Donnerstag, 25. November 2010

Towards fast scientific python

Python seems to come of age in its role as an universal language for scientific computing. It already has a good standing in the computational neuroscience community. The Neural Ensemble project gathers some initiatives that use Python as the primary language for neuronal simulation and data analysis. Large simulator projects like Nest and NEURON adopted Python as their primary command language already a few years ago. The core of those simulators is still written in C/C++, which delivers good performance, but leads to interfacing issues with the command language. Those issues can be addressed by clever software design, but a pure-python implementation of a simulator is much more convenient regarding maintainability and extendibility. The problem is, that pure Python will lag behind the speed of compiled languages like C/C++ by an order of magnitude.

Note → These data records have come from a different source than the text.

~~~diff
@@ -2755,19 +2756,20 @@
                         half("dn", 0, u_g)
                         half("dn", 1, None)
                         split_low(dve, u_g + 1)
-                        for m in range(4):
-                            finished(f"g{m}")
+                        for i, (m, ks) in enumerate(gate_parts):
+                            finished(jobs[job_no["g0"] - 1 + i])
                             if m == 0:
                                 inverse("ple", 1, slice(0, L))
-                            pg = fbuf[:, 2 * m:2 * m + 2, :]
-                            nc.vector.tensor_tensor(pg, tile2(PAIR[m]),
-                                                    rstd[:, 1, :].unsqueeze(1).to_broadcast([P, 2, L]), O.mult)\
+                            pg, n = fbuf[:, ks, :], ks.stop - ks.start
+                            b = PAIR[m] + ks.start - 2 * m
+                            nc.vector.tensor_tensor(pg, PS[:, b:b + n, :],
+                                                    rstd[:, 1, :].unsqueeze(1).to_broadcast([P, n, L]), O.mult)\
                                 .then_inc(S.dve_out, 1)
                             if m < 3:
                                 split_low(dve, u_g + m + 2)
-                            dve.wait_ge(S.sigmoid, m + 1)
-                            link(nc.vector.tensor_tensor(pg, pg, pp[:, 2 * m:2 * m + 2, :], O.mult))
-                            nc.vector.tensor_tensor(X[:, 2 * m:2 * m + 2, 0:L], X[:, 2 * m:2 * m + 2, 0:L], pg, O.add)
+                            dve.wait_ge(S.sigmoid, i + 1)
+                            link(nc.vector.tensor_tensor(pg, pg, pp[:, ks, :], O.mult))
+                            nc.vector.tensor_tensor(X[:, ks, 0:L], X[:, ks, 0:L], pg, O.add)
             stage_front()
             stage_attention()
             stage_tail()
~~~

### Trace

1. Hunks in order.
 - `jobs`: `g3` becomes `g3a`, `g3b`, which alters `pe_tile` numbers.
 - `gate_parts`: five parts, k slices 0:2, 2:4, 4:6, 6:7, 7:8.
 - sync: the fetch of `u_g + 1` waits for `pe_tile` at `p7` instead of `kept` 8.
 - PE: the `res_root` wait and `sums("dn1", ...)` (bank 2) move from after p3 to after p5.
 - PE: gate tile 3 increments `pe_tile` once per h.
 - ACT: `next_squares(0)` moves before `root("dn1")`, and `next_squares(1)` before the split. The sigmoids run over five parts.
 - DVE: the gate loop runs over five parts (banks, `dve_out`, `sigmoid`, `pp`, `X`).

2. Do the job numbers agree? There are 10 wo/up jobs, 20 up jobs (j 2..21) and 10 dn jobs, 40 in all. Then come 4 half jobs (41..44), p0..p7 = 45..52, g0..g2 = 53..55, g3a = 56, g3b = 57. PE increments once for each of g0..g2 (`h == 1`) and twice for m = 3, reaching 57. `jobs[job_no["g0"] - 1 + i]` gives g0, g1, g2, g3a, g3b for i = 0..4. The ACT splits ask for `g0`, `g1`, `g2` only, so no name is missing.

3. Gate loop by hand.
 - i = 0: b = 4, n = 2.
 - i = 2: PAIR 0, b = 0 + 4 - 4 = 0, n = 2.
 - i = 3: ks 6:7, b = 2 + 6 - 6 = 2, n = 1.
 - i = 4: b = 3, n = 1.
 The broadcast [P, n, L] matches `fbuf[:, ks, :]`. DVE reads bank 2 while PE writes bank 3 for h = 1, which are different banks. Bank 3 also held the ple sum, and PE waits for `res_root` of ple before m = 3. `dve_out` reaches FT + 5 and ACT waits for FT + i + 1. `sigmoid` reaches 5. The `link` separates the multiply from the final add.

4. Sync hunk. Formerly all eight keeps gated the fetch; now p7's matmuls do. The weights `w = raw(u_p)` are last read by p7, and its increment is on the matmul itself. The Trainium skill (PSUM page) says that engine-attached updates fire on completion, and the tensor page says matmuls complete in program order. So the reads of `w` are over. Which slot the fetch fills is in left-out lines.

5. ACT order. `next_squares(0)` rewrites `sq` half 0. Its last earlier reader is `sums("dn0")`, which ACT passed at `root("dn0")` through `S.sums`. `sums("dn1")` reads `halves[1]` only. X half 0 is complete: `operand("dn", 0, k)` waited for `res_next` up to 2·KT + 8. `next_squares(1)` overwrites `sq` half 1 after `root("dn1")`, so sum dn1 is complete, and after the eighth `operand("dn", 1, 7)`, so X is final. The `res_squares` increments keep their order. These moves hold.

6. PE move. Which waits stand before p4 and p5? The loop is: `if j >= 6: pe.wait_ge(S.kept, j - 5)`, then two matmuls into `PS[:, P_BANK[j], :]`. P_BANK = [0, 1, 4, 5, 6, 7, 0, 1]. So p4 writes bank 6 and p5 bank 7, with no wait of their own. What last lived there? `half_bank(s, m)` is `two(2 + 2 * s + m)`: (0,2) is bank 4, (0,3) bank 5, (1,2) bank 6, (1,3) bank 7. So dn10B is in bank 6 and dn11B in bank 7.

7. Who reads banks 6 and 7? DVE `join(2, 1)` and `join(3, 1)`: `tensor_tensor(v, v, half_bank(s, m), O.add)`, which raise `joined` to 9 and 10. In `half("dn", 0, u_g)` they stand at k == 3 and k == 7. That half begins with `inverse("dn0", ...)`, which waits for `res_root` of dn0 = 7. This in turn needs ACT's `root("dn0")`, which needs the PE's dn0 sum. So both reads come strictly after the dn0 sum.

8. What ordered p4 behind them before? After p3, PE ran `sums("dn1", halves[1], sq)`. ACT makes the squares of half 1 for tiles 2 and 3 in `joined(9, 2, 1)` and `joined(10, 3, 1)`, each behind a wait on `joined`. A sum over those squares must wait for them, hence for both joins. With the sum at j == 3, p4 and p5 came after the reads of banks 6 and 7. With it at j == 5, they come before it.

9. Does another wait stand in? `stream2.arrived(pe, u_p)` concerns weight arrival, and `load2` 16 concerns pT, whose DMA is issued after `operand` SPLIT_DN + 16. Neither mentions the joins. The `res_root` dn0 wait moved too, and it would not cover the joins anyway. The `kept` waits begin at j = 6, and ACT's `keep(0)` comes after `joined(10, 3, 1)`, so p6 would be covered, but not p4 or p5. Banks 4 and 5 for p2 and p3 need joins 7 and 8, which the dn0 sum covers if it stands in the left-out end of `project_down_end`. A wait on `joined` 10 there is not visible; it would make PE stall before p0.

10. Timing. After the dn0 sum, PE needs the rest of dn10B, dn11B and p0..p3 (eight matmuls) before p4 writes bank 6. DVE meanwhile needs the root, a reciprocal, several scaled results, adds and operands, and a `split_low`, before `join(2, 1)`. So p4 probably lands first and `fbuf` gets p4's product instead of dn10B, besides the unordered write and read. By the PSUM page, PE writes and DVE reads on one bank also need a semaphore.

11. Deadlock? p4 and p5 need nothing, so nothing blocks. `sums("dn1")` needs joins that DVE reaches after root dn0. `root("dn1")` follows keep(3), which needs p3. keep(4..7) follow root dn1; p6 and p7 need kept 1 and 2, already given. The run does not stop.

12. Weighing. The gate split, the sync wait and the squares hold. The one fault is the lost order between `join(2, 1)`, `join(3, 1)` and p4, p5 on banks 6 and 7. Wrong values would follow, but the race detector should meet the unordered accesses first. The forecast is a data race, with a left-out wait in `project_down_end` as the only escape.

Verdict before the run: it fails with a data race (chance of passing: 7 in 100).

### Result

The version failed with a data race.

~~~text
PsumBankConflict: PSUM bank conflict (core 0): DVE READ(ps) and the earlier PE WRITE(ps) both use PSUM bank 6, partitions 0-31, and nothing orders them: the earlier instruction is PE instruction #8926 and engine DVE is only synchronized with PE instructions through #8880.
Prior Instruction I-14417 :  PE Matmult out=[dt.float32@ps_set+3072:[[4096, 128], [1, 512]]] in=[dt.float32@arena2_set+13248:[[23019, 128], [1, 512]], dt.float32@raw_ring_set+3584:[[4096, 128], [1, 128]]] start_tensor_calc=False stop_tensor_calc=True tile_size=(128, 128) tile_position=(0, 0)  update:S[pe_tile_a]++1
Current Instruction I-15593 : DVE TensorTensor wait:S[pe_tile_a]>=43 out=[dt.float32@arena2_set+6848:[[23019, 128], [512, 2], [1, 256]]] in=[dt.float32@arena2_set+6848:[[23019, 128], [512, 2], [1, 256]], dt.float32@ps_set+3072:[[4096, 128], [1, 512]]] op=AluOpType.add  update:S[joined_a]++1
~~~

The Brian simulator is designed to be a simulator written entirely in python. To cope with the speed of C/C++-based simulators, Brian can generate compiled code from the python network model. This code can also be compiled for graphics processors (GPUs), which promise high speedups for computational problems that can be parallelized efficiently. The Brian developers describe how to do just that in their article on vectorized algorithms for neuronal simulations, which is one of my current favorite papers.

Today, and that was the initial motivation for this post, I came across the announcement for the new version of Theano, a compiler for evaluation mathematical expressions on CPUs and GPUs. I haven't tried it out yet, but it looks definitely promising. But the really interesting fact is that there is vivid development toward making Python not only an ubiquitous language for scientific computing (a goal which has largely been achieved already), but also an alternative in terms of performance to established software packages.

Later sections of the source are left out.